Currently, SNOMED conflates the last two of these in many cases, but it is clear that they are not the same. While I think it is possible to make the distinction and actually create sufficient defintions for many of these, it will require additional testing, which is out of scope for this issue, which is focused on terming
Jim Case
In the short term, it appears that the group agrees that if the meaning of a concept is a structure abnormality, then the FSN should specify that. For the majority of the HPO concepts in question, it is clear from either the synonyms associated with the terms or the text definition whether the concept refers to a structural abnormality.

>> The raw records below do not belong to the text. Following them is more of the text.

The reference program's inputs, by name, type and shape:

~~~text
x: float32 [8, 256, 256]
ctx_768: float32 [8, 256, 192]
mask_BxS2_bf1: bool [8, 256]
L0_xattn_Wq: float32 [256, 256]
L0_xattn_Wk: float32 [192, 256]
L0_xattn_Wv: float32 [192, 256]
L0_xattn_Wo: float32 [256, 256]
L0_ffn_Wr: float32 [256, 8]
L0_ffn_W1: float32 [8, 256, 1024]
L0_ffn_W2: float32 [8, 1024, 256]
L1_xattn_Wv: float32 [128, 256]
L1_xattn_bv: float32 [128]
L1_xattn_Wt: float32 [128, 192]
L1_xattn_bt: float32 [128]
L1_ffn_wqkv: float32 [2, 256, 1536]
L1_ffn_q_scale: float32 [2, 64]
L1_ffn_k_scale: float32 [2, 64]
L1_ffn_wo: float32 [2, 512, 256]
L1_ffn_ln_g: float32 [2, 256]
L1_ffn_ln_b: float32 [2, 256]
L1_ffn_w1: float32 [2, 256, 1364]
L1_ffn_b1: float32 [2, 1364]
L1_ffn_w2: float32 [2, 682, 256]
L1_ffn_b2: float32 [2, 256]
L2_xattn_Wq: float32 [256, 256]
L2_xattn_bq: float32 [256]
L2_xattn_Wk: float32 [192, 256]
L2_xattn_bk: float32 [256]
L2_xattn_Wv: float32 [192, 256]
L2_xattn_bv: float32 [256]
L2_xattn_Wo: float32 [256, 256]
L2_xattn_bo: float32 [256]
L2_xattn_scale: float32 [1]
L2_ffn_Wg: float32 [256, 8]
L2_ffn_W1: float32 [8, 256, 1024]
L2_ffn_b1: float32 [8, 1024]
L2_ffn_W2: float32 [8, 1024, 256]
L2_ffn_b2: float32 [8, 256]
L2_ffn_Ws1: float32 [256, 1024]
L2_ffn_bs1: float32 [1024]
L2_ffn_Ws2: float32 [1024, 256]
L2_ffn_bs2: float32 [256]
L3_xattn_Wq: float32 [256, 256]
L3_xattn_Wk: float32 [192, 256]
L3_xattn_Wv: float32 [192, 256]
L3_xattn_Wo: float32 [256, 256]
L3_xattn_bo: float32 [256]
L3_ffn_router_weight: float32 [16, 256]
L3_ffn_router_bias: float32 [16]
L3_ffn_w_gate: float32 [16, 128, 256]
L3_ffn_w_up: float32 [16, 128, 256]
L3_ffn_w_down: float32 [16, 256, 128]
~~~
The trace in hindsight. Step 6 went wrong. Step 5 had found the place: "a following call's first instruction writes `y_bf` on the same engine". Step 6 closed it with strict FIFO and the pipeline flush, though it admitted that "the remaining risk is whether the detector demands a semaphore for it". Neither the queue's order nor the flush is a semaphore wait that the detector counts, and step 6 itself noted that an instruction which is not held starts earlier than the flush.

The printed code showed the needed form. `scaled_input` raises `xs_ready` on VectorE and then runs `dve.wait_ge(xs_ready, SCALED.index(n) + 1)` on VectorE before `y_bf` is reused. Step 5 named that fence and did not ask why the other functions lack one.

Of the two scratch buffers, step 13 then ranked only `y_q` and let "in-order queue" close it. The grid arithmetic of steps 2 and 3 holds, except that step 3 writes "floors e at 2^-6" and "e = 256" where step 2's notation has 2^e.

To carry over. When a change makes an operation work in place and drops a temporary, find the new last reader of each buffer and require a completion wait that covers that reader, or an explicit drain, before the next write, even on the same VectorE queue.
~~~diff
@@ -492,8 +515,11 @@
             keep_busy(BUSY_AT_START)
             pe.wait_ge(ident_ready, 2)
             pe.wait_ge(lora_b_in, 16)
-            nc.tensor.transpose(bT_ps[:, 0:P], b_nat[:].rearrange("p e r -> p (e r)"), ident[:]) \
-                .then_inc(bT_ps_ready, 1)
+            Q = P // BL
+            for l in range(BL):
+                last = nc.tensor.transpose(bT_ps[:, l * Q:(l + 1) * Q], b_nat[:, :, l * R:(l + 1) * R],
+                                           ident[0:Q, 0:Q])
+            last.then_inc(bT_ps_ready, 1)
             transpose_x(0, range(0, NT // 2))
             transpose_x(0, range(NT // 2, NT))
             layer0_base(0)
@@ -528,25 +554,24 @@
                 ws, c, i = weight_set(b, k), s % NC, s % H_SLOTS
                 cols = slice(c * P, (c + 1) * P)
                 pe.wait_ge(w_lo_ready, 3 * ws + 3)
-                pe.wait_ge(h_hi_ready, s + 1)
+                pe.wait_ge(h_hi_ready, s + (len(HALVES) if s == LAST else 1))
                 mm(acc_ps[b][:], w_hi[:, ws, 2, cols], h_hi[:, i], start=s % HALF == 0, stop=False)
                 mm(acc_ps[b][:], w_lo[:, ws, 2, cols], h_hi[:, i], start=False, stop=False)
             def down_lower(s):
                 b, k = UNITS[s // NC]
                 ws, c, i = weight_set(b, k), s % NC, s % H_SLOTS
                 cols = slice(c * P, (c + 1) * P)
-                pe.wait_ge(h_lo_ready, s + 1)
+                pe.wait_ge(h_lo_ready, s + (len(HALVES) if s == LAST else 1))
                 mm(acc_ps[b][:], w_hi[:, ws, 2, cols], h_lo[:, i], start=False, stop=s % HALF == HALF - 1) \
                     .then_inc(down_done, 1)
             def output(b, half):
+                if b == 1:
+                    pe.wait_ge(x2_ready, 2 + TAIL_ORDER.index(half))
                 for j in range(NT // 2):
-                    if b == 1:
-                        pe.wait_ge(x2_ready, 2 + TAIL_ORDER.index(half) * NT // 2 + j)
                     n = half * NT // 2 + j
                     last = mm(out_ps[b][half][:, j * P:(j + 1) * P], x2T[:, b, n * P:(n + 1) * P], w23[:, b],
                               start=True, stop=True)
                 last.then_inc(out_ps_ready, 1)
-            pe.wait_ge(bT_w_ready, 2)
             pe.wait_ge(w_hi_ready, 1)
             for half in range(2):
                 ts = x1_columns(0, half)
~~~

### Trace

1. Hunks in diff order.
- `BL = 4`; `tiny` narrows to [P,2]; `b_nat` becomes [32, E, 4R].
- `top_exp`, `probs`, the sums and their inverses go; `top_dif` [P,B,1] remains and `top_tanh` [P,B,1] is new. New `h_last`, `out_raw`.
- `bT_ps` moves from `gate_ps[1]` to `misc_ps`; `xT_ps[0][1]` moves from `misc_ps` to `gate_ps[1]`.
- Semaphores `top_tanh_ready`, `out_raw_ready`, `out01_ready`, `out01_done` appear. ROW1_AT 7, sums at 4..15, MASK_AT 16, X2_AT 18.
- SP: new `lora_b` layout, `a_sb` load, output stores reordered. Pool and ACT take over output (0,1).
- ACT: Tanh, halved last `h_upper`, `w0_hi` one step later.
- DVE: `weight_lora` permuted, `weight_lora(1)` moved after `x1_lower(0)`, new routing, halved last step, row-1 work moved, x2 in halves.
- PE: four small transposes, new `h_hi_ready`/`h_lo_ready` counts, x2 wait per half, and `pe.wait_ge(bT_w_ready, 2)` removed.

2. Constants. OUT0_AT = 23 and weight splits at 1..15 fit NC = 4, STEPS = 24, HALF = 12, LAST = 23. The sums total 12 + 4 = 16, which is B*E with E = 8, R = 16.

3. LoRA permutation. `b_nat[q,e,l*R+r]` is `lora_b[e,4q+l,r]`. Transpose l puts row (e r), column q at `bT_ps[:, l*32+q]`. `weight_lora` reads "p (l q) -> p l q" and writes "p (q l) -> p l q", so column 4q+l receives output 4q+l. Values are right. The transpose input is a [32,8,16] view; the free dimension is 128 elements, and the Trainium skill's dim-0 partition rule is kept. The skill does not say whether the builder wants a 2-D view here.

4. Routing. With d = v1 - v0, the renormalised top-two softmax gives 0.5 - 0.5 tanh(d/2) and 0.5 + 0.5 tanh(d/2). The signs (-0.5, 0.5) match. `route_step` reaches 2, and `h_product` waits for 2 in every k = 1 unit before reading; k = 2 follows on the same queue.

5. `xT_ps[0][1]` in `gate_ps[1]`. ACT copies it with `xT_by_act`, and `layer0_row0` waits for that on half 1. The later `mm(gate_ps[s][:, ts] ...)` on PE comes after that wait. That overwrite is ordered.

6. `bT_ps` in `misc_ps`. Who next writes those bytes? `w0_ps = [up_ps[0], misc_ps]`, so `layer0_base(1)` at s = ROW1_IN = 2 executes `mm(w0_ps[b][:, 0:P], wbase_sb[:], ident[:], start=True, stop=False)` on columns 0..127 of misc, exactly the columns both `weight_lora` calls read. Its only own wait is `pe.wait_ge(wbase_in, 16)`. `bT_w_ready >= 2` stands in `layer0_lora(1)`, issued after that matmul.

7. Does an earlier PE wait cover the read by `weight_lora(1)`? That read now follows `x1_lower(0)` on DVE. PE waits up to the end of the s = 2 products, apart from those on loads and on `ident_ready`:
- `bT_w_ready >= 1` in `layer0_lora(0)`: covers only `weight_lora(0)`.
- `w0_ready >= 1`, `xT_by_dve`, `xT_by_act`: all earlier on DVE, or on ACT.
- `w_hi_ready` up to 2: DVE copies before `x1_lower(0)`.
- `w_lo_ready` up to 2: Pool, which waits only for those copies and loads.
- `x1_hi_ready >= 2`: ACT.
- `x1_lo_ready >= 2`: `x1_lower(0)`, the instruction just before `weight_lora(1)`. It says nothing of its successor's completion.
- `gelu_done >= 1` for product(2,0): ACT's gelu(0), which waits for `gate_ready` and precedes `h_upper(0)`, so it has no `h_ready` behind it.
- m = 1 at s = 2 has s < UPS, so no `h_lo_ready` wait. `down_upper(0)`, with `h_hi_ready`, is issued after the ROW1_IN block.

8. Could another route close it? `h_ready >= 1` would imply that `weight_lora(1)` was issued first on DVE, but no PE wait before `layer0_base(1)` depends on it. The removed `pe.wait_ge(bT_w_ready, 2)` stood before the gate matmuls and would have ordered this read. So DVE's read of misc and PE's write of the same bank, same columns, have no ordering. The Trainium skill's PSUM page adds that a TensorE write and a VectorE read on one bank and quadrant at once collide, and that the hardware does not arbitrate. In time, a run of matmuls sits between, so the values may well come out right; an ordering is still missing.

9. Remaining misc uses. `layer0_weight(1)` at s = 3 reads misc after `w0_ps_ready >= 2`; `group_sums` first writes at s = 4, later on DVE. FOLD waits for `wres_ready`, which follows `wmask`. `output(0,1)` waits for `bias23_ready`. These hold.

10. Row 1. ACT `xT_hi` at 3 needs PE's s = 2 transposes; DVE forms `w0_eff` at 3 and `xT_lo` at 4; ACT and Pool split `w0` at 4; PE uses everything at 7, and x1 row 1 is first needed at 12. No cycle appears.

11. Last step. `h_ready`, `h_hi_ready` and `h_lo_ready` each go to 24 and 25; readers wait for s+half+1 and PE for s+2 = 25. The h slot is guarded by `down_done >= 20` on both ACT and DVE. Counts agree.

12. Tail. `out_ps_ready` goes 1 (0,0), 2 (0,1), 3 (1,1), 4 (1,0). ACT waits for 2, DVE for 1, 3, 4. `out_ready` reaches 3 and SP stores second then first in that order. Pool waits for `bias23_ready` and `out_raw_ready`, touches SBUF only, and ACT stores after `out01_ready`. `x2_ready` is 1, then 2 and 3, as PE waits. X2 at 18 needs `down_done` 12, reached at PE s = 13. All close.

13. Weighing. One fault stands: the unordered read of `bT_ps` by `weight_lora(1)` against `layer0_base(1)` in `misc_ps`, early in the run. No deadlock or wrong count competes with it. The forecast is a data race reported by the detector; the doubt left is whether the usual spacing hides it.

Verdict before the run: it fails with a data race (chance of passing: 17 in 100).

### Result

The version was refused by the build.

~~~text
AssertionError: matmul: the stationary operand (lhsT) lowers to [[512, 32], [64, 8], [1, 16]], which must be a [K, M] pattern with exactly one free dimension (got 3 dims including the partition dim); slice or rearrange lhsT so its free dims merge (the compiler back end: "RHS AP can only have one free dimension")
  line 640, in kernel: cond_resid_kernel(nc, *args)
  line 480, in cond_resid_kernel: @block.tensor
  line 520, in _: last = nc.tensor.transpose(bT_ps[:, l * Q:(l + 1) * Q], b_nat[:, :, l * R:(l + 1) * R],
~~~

While it is recognized that this is not consistently applied to existing content in the International release, the scope of the issues with existing content is outside of this specific discussion topic. It is recognized that clear editorial guidance will be needed to be applied to existing content and a ticket will be raised to develop that guidance and apply it to current content. Modeling of grouping concepts will require additional evaluation and discussion due to the inconsistent representation of functional abnormalities as findings or disorders.